(Exercise data)
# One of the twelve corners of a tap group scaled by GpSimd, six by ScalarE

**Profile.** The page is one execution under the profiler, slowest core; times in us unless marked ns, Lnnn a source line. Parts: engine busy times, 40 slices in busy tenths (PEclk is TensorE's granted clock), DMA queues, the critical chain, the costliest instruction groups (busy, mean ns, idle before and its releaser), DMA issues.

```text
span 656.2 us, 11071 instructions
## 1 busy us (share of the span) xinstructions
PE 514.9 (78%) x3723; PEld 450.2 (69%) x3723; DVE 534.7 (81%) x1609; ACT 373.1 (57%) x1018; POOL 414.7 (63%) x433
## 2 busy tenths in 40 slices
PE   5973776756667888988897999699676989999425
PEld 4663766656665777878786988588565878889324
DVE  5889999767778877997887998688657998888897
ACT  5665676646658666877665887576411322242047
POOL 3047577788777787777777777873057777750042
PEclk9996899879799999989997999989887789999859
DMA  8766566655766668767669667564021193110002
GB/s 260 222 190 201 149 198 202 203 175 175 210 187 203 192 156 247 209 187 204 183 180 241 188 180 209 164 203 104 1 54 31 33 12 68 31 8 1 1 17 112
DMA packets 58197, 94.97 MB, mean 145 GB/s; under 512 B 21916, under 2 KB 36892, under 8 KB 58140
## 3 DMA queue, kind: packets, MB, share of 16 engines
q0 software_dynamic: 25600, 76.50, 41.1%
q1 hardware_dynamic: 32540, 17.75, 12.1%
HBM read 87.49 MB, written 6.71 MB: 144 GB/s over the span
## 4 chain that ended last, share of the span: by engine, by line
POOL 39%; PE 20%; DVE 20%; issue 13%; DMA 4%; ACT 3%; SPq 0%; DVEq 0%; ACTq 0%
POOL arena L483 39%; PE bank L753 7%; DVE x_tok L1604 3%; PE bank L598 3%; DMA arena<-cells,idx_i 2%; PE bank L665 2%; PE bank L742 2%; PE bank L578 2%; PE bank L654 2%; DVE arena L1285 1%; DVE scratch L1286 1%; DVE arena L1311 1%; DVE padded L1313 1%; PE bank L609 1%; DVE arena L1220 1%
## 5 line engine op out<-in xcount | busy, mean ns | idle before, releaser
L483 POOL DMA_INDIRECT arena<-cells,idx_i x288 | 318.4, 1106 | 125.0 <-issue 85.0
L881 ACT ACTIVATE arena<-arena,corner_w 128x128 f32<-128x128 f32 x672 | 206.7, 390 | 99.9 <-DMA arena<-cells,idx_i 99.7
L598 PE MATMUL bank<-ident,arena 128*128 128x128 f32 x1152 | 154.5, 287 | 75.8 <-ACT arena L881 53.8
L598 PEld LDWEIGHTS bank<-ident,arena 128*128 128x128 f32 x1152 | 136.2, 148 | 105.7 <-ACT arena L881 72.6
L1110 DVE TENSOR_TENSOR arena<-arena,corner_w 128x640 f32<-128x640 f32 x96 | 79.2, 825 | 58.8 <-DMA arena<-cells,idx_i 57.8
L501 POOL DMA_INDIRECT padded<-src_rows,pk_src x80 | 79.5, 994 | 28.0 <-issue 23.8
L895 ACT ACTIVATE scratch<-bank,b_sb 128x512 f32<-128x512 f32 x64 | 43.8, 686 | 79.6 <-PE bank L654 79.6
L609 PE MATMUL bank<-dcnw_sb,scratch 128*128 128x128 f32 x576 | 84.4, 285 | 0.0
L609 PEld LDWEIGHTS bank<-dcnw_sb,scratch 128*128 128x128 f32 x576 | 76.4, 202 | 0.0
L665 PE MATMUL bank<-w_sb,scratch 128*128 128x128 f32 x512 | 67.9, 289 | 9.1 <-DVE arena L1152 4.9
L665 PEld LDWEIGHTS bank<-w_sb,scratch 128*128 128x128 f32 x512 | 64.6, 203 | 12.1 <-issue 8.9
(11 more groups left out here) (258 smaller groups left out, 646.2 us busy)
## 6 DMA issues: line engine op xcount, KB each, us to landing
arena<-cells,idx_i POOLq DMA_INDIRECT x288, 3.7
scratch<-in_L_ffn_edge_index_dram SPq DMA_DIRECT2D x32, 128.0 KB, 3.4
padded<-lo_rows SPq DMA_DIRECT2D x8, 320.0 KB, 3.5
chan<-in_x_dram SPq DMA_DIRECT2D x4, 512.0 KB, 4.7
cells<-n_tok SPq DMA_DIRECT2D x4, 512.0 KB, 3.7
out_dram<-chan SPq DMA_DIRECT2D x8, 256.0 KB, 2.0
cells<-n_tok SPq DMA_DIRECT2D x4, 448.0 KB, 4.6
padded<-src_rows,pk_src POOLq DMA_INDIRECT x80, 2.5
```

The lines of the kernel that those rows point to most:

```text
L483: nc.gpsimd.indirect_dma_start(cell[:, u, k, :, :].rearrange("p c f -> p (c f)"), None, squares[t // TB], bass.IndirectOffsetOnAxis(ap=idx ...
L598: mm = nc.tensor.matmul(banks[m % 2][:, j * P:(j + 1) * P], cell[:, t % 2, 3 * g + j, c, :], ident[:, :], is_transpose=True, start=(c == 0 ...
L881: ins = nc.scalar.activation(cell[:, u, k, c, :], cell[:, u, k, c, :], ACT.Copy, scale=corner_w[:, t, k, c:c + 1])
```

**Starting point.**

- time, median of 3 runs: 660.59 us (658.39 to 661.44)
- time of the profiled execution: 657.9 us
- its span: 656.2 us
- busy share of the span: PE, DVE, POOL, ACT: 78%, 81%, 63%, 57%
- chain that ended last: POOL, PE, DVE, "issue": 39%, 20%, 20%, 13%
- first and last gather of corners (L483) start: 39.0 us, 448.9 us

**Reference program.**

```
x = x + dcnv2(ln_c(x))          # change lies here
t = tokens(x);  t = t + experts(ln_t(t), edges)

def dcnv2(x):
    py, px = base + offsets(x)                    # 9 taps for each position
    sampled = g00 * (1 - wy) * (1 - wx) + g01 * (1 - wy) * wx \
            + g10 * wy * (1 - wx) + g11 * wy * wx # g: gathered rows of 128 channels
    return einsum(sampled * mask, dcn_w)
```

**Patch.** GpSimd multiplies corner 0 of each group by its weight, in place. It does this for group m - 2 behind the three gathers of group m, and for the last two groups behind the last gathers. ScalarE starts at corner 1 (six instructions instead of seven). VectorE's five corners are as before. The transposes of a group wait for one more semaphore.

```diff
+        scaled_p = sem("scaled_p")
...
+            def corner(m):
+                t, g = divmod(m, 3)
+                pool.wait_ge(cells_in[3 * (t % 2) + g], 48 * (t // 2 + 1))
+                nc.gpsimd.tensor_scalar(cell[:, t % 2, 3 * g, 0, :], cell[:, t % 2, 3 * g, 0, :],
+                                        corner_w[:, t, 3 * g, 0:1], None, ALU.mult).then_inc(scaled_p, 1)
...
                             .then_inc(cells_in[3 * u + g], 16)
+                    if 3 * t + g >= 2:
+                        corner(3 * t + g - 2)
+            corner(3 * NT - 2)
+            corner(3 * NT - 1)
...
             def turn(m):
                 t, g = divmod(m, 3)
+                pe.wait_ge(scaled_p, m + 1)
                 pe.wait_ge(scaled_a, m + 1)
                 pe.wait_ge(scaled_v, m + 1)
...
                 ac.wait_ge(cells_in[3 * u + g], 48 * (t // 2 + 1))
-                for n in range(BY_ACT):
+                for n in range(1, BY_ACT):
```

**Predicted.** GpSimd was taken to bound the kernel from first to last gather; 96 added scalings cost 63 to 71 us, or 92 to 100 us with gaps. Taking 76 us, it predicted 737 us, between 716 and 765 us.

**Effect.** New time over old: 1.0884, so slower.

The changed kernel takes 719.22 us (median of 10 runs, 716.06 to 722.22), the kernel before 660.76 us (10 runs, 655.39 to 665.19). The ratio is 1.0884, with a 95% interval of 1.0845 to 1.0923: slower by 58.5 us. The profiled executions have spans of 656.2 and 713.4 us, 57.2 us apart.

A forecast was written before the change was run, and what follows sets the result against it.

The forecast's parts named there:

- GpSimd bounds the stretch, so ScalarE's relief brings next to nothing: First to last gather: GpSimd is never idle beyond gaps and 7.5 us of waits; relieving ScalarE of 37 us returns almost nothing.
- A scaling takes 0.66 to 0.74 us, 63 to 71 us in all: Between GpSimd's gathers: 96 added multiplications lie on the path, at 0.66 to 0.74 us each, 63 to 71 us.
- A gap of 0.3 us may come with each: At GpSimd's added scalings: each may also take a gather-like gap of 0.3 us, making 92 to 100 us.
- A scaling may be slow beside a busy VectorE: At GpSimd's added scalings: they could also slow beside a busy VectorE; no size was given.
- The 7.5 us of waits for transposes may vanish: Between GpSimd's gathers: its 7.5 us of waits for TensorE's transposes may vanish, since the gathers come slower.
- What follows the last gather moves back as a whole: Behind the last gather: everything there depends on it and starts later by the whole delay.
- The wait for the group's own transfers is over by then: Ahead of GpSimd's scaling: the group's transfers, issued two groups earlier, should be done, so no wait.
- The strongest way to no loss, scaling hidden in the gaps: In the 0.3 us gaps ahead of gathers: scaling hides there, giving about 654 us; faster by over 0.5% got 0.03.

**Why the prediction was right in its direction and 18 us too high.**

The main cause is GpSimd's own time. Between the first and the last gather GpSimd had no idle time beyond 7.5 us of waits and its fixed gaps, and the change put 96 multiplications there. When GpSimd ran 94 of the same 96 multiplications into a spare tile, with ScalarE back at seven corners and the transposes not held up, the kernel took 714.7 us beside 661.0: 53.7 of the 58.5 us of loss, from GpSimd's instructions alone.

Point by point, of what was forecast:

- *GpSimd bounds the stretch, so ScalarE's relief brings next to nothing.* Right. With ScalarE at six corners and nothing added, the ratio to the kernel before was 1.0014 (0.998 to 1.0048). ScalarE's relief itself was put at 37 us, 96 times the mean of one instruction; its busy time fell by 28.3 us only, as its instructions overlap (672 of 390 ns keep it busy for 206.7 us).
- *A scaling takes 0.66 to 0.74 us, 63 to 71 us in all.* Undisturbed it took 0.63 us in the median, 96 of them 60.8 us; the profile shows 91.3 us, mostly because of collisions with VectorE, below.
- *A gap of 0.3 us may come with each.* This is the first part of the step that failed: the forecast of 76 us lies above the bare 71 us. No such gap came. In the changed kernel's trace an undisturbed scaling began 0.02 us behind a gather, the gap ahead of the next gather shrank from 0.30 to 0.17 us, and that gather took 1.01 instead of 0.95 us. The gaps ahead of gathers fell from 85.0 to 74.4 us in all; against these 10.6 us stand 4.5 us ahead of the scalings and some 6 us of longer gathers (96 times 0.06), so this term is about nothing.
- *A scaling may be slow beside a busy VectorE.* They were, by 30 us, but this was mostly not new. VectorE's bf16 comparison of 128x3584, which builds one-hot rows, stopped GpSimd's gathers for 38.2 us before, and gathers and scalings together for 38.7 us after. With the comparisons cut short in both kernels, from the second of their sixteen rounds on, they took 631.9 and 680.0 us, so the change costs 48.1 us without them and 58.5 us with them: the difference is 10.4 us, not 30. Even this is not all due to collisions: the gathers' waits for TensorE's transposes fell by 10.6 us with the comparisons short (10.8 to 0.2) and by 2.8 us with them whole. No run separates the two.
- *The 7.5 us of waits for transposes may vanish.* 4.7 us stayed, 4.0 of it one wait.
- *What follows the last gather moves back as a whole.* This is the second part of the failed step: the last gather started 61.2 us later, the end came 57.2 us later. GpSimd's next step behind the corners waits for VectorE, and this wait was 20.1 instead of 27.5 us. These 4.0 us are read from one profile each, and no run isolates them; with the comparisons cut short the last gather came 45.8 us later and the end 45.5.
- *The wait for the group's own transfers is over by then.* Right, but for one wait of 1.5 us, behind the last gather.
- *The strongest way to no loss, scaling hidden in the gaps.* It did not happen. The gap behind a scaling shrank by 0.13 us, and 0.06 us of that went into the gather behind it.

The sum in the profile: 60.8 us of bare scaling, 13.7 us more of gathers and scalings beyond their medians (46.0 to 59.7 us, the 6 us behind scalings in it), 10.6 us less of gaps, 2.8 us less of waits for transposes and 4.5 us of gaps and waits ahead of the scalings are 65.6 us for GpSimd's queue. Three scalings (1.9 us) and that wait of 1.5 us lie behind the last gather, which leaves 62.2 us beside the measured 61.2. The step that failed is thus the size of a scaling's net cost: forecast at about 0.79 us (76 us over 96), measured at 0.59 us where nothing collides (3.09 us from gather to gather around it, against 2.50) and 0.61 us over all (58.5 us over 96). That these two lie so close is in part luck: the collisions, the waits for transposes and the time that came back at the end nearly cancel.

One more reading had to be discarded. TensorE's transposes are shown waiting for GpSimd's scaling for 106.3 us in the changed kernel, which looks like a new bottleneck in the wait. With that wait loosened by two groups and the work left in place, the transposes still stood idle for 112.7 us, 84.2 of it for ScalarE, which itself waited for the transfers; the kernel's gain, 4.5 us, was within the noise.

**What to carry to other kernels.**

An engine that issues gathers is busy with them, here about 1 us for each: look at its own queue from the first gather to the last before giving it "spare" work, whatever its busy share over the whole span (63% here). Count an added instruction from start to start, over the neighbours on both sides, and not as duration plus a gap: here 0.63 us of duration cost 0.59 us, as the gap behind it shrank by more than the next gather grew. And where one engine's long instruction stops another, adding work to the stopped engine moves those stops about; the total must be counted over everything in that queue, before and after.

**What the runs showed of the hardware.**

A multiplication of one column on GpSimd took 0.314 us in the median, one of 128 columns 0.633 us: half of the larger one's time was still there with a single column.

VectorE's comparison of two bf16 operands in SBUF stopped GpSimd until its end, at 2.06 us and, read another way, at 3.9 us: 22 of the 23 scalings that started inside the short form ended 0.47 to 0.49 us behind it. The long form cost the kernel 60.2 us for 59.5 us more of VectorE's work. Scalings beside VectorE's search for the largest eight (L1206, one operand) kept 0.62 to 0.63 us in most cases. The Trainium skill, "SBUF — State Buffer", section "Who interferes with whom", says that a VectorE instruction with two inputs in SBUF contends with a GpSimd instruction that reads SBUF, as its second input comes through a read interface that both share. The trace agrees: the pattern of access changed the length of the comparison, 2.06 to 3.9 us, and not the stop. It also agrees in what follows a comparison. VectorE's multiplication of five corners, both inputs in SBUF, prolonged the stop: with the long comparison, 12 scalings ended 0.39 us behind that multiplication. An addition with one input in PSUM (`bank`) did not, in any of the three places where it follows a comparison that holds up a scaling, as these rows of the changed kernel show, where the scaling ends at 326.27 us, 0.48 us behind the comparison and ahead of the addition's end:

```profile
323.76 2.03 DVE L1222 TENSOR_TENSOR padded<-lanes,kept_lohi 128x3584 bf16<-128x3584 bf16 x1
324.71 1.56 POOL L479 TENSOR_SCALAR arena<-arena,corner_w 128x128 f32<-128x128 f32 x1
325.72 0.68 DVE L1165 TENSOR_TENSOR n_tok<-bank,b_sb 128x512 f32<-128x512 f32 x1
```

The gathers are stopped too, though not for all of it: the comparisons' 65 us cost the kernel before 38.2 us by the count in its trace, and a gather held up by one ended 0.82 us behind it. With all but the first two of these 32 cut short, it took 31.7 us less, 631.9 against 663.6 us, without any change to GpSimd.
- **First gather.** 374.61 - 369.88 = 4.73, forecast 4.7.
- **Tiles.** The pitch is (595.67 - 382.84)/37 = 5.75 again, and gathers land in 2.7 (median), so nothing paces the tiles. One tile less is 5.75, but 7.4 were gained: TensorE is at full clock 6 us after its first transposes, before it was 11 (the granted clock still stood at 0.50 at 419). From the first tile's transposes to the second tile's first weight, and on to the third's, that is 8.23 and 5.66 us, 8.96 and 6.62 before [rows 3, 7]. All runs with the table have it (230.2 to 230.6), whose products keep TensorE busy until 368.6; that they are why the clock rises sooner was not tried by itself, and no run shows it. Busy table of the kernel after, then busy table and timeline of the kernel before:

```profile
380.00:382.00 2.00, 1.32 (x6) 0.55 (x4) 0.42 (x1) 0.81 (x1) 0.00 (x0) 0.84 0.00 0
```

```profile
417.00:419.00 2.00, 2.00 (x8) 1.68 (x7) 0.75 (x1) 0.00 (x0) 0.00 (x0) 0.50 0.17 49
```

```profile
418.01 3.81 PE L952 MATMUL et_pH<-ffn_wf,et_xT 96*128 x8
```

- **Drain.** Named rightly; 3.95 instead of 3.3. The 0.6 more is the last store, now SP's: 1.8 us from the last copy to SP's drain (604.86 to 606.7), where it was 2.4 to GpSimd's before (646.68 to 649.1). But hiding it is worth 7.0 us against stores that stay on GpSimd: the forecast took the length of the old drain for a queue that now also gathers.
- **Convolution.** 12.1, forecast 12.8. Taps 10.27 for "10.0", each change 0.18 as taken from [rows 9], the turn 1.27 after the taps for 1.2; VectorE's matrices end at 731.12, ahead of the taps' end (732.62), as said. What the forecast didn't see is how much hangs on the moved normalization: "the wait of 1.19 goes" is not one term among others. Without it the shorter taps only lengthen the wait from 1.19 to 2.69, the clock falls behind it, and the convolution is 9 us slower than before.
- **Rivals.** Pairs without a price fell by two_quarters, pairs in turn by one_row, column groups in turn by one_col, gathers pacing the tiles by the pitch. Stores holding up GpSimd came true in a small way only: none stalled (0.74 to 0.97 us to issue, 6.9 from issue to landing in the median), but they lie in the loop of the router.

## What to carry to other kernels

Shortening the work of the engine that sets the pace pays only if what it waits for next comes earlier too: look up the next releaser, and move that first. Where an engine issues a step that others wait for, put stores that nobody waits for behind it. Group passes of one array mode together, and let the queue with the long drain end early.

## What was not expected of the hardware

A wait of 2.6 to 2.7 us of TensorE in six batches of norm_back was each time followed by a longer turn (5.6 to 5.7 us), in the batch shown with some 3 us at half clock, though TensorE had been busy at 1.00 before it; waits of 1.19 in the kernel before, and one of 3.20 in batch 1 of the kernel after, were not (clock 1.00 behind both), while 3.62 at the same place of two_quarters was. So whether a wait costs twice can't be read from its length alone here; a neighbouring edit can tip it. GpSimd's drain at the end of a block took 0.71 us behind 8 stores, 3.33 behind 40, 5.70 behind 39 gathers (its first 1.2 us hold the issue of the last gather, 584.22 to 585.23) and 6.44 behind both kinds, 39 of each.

(Task) Search the entries for the word "their". Copy each line where it appears.

(Exercise response)
- *A scaling may be slow beside a busy VectorE.* They were, by 30 us, but this was mostly not new. VectorE's bf16 comparison of 128x3584, which builds one-hot rows, stopped GpSimd's gathers for 38.2 us before, and gathers and scalings together for 38.7 us after. With the comparisons cut short in both kernels, from the second of their sixteen rounds on, they took 631.9 and 680.0 us, so the change costs 48.1 us without them and 58.5 us with them: the difference is 10.4 us, not 30. Even this is not all due to collisions: the gathers' waits for TensorE's transposes fell by 10.6 us with the comparisons short (10.8 to 0.2) and by 2.8 us with them whole. No run separates the two.
The sum in the profile: 60.8 us of bare scaling, 13.7 us more of gathers and scalings beyond their medians (46.0 to 59.7 us, the 6 us behind scalings in it), 10.6 us less of gaps, 2.8 us less of waits for transposes and 4.5 us of gaps and waits ahead of the scalings are 65.6 us for GpSimd's queue. Three scalings (1.9 us) and that wait of 1.5 us lie behind the last gather, which leaves 62.2 us beside the measured 61.2. The step that failed is thus the size of a scaling's net cost: forecast at about 0.79 us (76 us over 96), measured at 0.59 us where nothing collides (3.09 us from gather to gather around it, against 2.50) and 0.61 us over all (58.5 us over 96). That these two lie so close is in part luck: the collisions, the waits for transposes and the time that came back at the end nearly cancel.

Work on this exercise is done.